Source data

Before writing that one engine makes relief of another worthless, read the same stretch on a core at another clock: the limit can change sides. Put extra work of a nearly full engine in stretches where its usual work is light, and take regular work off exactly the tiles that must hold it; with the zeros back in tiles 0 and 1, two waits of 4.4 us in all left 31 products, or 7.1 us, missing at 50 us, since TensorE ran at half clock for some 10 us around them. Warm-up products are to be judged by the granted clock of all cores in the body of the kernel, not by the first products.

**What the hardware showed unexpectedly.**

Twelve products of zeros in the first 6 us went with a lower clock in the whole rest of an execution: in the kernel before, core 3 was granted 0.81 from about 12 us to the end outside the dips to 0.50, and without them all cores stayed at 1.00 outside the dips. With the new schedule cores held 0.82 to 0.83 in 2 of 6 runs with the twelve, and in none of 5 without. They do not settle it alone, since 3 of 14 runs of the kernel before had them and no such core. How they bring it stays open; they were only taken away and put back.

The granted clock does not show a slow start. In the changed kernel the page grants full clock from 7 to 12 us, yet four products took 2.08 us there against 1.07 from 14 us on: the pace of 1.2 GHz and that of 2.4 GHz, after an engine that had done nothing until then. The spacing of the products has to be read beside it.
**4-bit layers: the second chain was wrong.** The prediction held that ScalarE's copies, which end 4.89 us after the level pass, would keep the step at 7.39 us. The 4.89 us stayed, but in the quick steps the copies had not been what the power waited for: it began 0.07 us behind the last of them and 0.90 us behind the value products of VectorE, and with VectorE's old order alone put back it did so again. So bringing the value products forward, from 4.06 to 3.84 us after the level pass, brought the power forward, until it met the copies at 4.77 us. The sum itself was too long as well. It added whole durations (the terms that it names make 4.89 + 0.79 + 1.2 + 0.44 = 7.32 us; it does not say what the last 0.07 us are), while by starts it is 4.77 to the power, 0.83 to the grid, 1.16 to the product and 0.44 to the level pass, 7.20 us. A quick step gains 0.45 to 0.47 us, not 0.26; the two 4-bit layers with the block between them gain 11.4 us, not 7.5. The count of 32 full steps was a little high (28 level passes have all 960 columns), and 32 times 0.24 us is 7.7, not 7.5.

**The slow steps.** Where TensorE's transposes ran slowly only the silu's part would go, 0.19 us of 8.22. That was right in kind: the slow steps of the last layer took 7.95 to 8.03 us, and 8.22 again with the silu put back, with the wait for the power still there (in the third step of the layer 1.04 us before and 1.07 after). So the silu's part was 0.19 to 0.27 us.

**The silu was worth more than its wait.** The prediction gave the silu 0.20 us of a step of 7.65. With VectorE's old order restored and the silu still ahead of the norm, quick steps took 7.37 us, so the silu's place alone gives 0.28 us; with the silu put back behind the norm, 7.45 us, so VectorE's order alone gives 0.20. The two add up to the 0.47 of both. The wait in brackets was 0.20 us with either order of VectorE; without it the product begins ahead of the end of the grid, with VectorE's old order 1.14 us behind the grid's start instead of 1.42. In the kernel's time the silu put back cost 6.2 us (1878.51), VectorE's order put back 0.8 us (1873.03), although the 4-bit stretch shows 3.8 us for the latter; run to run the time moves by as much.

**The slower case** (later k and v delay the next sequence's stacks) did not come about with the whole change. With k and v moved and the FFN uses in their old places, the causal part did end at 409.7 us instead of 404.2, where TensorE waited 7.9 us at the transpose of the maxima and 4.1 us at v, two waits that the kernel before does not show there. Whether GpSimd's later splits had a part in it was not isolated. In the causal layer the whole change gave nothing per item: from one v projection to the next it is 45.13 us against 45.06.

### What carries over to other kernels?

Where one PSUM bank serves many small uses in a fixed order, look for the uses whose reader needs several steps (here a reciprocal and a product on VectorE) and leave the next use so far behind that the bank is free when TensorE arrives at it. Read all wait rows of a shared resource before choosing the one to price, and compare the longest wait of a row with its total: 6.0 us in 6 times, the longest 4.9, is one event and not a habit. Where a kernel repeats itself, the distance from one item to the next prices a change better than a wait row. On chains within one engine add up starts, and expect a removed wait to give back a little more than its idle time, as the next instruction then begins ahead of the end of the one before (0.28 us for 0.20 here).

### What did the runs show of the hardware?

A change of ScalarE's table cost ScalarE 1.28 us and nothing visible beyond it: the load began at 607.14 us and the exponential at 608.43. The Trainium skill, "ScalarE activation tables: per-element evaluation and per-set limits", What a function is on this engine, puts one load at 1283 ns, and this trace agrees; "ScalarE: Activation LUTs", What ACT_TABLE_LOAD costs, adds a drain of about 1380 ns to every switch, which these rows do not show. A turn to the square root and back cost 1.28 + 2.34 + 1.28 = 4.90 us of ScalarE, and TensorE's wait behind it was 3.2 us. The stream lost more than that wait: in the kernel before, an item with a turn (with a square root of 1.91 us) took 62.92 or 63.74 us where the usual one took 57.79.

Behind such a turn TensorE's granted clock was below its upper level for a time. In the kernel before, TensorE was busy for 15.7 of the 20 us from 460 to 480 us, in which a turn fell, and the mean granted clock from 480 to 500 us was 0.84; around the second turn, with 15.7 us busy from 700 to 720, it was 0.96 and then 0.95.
--
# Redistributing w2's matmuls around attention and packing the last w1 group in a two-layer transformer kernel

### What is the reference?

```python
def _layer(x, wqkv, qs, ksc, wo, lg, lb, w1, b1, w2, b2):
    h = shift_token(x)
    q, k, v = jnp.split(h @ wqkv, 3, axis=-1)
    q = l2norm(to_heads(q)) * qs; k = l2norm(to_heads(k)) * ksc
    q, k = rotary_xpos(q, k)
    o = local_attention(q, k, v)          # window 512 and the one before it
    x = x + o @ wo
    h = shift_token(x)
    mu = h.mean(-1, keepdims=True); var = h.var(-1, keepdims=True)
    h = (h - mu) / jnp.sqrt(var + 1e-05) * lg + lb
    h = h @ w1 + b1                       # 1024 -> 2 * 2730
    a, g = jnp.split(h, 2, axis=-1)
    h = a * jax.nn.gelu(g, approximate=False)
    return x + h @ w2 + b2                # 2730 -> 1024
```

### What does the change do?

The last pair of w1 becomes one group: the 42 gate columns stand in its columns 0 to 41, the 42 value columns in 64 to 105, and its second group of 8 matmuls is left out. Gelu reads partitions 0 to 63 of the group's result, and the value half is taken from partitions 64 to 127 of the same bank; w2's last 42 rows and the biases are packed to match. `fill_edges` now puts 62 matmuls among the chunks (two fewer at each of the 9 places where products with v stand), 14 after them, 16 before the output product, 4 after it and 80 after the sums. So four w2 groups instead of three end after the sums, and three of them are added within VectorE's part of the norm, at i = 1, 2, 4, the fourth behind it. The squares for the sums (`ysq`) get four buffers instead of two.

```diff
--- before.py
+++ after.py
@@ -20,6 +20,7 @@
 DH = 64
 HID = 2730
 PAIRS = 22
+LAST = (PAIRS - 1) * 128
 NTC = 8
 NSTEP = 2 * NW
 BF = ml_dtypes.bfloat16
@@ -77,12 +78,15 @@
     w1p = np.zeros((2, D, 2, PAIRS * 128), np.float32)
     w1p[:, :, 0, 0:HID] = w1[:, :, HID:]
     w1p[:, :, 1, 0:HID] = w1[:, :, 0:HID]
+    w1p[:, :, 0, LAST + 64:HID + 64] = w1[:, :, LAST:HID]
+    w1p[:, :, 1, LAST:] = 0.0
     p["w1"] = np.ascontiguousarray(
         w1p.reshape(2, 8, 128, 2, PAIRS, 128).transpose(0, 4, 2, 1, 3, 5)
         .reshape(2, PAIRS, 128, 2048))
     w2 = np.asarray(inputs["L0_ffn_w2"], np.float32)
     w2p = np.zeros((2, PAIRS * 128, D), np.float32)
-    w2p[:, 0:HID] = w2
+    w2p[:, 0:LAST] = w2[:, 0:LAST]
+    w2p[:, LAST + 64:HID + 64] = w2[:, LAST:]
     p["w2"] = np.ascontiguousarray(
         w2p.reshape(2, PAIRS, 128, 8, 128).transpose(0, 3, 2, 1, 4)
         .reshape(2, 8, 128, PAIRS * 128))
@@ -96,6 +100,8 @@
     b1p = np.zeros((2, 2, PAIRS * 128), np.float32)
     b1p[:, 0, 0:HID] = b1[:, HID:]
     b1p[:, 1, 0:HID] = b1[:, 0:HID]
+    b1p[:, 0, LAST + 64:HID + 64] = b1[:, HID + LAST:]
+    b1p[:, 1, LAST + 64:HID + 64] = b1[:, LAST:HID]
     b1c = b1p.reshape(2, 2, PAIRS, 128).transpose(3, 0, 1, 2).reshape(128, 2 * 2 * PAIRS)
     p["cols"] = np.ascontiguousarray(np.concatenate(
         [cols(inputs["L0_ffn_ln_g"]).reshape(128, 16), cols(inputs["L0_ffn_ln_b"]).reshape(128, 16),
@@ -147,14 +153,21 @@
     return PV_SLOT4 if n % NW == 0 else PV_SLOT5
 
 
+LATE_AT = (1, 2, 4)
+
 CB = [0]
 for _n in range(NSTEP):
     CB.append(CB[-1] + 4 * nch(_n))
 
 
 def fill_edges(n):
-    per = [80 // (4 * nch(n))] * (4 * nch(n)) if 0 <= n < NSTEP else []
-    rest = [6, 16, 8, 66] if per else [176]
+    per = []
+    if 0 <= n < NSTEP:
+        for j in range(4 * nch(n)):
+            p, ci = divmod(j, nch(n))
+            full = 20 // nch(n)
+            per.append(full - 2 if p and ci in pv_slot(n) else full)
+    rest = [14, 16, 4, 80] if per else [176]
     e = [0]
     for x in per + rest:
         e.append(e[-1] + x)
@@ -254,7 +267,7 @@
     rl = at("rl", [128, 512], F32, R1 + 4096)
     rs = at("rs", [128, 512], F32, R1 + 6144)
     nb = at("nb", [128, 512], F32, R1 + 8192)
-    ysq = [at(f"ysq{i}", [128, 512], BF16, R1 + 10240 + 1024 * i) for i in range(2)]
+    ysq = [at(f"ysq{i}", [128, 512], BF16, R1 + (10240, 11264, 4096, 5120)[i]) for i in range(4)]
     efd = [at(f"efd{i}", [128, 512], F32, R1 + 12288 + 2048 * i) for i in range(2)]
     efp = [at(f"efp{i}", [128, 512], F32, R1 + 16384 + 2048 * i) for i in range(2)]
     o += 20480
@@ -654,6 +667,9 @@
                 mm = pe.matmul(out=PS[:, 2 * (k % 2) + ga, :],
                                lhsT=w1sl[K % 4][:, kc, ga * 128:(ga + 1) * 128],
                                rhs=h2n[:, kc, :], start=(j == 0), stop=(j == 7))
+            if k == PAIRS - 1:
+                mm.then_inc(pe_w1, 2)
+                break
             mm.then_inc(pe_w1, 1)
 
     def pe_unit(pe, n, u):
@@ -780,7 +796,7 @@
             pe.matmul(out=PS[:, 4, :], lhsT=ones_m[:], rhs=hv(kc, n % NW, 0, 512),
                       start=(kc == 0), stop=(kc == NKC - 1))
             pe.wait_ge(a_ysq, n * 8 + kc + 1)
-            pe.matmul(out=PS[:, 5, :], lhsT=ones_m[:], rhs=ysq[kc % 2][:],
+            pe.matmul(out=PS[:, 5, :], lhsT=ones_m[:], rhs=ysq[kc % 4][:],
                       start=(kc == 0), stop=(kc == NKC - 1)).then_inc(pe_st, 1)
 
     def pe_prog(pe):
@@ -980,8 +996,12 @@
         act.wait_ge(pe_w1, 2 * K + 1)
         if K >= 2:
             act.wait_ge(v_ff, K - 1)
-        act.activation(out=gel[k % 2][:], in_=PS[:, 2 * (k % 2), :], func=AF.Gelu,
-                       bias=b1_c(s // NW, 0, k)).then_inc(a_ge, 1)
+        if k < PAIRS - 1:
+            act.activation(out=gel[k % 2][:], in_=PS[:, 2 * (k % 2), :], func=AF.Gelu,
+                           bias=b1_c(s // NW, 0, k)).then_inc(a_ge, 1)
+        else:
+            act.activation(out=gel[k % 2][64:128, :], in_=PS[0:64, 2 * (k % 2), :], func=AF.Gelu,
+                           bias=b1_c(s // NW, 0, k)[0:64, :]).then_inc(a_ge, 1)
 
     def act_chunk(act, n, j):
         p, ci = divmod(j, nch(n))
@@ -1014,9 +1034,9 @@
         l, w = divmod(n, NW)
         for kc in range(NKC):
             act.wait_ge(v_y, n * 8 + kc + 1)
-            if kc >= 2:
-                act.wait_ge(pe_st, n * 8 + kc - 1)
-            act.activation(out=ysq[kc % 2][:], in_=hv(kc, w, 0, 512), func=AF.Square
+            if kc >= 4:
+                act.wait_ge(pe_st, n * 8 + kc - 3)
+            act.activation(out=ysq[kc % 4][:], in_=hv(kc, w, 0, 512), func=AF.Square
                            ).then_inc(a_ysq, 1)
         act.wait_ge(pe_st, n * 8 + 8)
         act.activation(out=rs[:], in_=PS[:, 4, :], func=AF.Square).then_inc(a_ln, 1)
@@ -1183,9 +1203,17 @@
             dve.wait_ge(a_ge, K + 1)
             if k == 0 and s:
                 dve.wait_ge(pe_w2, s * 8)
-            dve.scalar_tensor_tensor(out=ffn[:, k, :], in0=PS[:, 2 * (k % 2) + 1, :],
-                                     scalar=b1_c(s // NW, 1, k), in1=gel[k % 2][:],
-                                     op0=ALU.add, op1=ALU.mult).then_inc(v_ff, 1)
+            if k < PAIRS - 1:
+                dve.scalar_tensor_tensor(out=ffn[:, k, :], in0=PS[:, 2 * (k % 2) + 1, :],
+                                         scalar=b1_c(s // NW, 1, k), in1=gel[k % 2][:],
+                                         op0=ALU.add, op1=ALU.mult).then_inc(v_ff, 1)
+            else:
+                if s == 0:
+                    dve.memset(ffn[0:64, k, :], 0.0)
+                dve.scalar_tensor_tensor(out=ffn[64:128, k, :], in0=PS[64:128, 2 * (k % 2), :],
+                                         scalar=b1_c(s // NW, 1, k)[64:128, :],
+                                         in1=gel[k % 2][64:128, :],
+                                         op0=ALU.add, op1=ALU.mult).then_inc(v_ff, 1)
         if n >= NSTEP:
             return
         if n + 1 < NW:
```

#### TASK TO COMPLETE
Search the records above for "else". Copy each line where it is found.

#### RESPONSE TO THIS EXERCISE
     return PV_SLOT4 if n % NW == 0 else PV_SLOT5
-    per = [80 // (4 * nch(n))] * (4 * nch(n)) if 0 <= n < NSTEP else []
-    rest = [6, 16, 8, 66] if per else [176]
+            per.append(full - 2 if p and ci in pv_slot(n) else full)
+    rest = [14, 16, 4, 80] if per else [176]
+        else:
+            else:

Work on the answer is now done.